Price transmission among different Atlantic salmon products in the U.S. import market

Pages 253-271 | Published online: 01 Jul 2016
 

ABSTRACT

The cross-commodity price transmission is an approach to derive meaningful results from the price information, and is mostly influenced by the substitutability and complementary relations among products. Using time series data collected from the National Marine Fisheries Statistics, the present study specified and estimated cross-commodity price transmission models for 13 salmon products imported in the U.S. market. The salmon products are differentiated by form, cut, source/origin, and production environment. The estimated cross-product price transmission elasticity and degree of substitutability among them varied considerably. Whole fresh farmed Canadian and Norwegian Atlantic salmon did not have any close import substitutes in the U.S. market among the salmon products considered in the study. A reduced pricing strategy would result in an increase in U.S. salmon import market share of Chilean and U.K. Atlantic fillet fresh, if the U.S. import demand for it is relatively own-price elastic.

Acknowledgments

The author wishes to thank William Chalmers for technical assistance in preparation of the manuscript.

Notes

varsoc reports FPE, AIC, SBIC, and HQIC lag order selection statistics for a series of vector autoregressions.

varlmar implements a Lagrange multiplier (LM) test for autocorrelation in the residuals of VAR models, which was presented in Johansen (Citation1995).

vargranger performs a set of Granger causality tests for each equation in a VAR. For each equation and each endogenous variable that is not the dependent variable in that equation, vargranger computes and reports Wald tests that the coefficients on all the lags of an endogenous variable are jointly zero. For each equation in a VAR, vargranger tests the hypotheses that each of the other endogenous variables does not Granger-cause the dependent variable in that equation.

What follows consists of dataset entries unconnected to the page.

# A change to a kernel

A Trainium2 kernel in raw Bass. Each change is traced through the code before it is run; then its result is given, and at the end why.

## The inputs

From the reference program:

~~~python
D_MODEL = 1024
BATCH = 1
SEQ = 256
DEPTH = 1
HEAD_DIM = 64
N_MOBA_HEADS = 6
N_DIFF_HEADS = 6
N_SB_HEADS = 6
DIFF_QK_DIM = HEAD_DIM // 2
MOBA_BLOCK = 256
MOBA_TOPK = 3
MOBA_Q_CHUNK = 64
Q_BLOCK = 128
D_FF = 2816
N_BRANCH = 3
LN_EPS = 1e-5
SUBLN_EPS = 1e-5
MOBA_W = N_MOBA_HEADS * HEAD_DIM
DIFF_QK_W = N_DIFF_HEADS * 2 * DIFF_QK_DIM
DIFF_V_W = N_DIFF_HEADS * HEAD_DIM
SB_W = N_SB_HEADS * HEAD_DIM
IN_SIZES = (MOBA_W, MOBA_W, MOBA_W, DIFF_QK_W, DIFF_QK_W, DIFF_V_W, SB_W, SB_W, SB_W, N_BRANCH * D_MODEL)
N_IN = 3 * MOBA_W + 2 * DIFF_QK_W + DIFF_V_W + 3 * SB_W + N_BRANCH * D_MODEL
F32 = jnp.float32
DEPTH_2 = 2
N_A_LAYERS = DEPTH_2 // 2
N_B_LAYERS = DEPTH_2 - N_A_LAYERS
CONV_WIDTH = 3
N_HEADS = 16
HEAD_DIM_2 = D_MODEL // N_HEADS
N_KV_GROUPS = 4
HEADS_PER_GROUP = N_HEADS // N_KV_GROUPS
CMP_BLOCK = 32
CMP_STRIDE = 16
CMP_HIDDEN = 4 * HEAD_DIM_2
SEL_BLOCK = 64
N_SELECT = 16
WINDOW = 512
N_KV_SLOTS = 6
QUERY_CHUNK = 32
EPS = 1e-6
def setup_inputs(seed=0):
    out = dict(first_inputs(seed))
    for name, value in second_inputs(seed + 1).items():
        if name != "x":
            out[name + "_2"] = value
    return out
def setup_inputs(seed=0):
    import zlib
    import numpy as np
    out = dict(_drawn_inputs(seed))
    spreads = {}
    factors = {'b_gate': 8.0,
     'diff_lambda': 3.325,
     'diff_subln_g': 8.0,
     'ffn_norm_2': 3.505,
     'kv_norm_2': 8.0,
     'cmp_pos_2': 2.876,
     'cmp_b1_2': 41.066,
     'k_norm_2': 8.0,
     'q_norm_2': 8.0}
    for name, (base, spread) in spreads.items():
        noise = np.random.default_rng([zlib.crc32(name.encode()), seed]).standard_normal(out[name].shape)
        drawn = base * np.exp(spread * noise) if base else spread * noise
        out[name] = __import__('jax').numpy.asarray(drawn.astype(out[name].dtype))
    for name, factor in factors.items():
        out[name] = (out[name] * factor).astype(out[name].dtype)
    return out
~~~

The SBIC and HQIC indicate the optimum lag order 0, and the FPE gives the optimum lag order 1. The model used is in the first difference, if any of the series has a unit-root. Some of the series have autocorrelation. I have used extra lag to take care of autocorrelation.

Average import unit values of farmed Atlantic salmon farmed products during 2013 (USD/kilogram) for i) whole fresh: Canada = 9.02, Chile = 9.91, Norway = 9.31, and U.K. = 9.89, and ii) fillets fresh: Canada = 13.45, Chile = 13.85, Norway = 13.33, and U.K. = 12.34.